Records provided Block Start
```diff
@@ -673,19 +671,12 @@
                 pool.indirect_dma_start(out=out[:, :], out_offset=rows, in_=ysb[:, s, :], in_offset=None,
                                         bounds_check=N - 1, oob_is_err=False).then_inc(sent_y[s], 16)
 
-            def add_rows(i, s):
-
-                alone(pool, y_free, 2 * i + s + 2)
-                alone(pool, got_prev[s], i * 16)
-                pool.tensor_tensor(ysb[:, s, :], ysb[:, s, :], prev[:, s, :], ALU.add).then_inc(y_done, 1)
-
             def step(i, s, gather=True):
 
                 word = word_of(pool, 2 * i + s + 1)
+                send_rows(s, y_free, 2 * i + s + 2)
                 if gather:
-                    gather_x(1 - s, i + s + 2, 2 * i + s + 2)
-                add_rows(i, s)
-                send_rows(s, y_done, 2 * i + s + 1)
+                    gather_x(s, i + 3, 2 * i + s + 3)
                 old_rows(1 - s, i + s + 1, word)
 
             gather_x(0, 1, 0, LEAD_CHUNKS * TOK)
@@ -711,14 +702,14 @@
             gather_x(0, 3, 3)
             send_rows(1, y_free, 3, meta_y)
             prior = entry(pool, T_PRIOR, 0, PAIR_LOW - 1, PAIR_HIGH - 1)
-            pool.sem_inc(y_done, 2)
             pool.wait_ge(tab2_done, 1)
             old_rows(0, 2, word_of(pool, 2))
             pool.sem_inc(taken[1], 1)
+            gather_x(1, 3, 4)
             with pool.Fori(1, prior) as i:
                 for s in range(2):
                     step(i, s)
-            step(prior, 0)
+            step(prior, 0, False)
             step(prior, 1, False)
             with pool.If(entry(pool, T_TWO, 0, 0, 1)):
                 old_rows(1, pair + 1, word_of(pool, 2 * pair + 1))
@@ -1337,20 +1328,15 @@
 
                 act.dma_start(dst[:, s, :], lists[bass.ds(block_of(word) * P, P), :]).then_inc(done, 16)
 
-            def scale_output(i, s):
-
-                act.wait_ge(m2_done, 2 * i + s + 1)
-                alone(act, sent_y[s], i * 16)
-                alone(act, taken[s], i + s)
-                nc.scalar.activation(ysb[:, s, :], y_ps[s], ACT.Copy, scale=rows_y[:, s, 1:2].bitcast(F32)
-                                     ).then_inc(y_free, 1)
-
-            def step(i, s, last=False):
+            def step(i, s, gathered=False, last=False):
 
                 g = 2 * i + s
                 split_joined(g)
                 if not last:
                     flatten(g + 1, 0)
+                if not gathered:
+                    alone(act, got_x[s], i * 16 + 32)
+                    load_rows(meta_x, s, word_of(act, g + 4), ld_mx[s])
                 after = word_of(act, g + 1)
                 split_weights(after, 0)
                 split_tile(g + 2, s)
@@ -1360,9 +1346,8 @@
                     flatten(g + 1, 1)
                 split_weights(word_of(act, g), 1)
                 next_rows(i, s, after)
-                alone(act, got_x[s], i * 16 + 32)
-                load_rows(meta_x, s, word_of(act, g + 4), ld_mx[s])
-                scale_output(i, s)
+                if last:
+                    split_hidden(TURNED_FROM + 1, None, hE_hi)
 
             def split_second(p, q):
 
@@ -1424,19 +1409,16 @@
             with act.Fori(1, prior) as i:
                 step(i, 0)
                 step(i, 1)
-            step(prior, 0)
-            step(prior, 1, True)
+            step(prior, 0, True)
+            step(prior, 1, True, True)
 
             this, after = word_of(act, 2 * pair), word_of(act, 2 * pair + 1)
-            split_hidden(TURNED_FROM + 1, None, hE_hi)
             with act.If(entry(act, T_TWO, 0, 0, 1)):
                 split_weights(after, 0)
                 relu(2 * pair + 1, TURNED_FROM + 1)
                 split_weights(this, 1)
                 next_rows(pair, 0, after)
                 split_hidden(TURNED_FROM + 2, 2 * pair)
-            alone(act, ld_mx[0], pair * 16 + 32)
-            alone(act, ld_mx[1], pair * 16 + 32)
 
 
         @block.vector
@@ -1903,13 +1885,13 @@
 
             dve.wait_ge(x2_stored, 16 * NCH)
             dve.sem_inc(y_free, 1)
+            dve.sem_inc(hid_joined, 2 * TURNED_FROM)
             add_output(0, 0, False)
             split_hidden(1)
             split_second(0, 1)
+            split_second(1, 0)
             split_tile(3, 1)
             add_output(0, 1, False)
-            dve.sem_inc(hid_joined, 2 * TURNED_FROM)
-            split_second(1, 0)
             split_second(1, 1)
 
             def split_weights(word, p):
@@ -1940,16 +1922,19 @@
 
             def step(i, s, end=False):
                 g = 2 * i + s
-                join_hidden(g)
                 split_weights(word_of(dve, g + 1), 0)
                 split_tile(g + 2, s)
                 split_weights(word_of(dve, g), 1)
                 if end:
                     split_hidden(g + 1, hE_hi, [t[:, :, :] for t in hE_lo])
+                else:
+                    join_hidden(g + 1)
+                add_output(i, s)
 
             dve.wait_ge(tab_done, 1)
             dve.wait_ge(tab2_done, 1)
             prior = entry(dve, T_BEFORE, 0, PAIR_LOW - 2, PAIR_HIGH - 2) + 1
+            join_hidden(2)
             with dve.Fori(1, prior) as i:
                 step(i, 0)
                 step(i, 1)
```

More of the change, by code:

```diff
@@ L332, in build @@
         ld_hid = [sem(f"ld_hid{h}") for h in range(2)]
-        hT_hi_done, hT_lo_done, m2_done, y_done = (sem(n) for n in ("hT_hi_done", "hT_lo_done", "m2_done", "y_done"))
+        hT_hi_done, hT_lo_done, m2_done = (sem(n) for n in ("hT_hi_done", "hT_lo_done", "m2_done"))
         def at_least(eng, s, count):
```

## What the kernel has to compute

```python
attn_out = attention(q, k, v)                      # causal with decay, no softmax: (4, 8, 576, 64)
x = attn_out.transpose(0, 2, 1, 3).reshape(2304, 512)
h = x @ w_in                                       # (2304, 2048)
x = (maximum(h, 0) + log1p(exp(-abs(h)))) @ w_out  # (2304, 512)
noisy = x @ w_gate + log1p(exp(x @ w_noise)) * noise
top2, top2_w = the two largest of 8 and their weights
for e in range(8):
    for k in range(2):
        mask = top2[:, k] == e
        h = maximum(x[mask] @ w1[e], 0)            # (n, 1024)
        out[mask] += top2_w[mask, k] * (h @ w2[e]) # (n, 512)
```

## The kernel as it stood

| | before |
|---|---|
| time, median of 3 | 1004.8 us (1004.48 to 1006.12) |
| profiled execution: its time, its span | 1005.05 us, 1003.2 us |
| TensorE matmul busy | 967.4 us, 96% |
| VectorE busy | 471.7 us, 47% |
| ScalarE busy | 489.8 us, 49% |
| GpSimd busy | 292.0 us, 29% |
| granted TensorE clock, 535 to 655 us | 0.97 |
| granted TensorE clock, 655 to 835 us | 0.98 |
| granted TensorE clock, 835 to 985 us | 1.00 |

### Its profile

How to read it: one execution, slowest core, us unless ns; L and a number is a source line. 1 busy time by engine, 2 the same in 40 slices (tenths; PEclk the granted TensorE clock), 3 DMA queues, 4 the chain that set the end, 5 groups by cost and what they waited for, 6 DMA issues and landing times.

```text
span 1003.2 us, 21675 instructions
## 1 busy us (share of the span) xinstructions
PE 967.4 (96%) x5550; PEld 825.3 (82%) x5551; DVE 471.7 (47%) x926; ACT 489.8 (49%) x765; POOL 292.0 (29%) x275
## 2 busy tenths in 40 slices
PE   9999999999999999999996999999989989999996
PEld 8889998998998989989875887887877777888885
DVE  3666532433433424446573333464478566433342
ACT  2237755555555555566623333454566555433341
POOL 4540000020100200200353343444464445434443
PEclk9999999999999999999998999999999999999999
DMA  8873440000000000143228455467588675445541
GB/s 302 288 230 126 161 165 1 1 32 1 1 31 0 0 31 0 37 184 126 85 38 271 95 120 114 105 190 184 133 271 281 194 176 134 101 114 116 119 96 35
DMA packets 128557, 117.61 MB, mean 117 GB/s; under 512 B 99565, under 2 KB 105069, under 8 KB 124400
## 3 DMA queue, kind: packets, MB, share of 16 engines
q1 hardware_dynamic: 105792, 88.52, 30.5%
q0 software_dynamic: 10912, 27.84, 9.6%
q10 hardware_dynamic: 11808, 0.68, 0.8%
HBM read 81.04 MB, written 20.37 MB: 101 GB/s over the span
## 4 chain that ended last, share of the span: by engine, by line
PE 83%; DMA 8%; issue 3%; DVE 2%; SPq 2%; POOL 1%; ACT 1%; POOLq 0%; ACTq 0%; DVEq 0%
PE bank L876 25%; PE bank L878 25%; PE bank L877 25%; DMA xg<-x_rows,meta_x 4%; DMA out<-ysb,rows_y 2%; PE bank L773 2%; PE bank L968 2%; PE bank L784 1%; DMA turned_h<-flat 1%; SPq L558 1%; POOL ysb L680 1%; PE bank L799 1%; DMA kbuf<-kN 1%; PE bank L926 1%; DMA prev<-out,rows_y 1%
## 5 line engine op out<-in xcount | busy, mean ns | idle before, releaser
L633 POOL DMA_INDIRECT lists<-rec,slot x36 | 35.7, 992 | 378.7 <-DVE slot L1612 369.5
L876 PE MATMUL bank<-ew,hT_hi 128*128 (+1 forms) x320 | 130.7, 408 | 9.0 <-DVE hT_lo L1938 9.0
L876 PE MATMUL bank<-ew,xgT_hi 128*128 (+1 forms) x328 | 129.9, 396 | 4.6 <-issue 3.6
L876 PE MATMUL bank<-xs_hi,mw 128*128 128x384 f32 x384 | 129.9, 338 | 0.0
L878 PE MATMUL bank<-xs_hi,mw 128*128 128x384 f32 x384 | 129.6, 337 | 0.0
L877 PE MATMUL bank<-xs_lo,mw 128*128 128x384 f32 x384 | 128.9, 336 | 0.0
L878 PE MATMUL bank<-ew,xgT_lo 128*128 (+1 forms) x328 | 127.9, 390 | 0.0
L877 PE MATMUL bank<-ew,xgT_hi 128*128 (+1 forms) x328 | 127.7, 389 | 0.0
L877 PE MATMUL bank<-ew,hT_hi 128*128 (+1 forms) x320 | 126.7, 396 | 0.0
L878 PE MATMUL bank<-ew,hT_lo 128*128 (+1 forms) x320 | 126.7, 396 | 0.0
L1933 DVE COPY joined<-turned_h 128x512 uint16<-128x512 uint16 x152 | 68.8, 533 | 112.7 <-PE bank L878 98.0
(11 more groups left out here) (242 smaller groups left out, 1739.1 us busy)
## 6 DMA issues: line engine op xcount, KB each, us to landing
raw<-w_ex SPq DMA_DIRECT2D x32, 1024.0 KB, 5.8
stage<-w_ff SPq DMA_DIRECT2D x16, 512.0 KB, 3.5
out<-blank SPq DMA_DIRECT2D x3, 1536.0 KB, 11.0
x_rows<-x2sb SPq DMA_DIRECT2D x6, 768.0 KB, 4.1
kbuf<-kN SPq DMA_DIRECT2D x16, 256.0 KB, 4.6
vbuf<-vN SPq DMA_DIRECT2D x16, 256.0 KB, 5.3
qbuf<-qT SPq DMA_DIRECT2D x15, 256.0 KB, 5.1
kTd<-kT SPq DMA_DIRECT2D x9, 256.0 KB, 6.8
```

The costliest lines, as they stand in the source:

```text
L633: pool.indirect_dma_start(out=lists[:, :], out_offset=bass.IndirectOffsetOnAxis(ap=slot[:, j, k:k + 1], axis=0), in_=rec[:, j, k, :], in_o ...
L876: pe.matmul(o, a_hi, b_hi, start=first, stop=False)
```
Records provided Block End
▶ _Task description_
Only the lines holding the word "after" belong in the answer; copy them from the listing above.

▶ _Solved exercise_
                 after = word_of(act, g + 1)
                 split_weights(after, 0)
                 next_rows(i, s, after)
             this, after = word_of(act, 2 * pair), word_of(act, 2 * pair + 1)
                 split_weights(after, 0)
                 next_rows(pair, 0, after)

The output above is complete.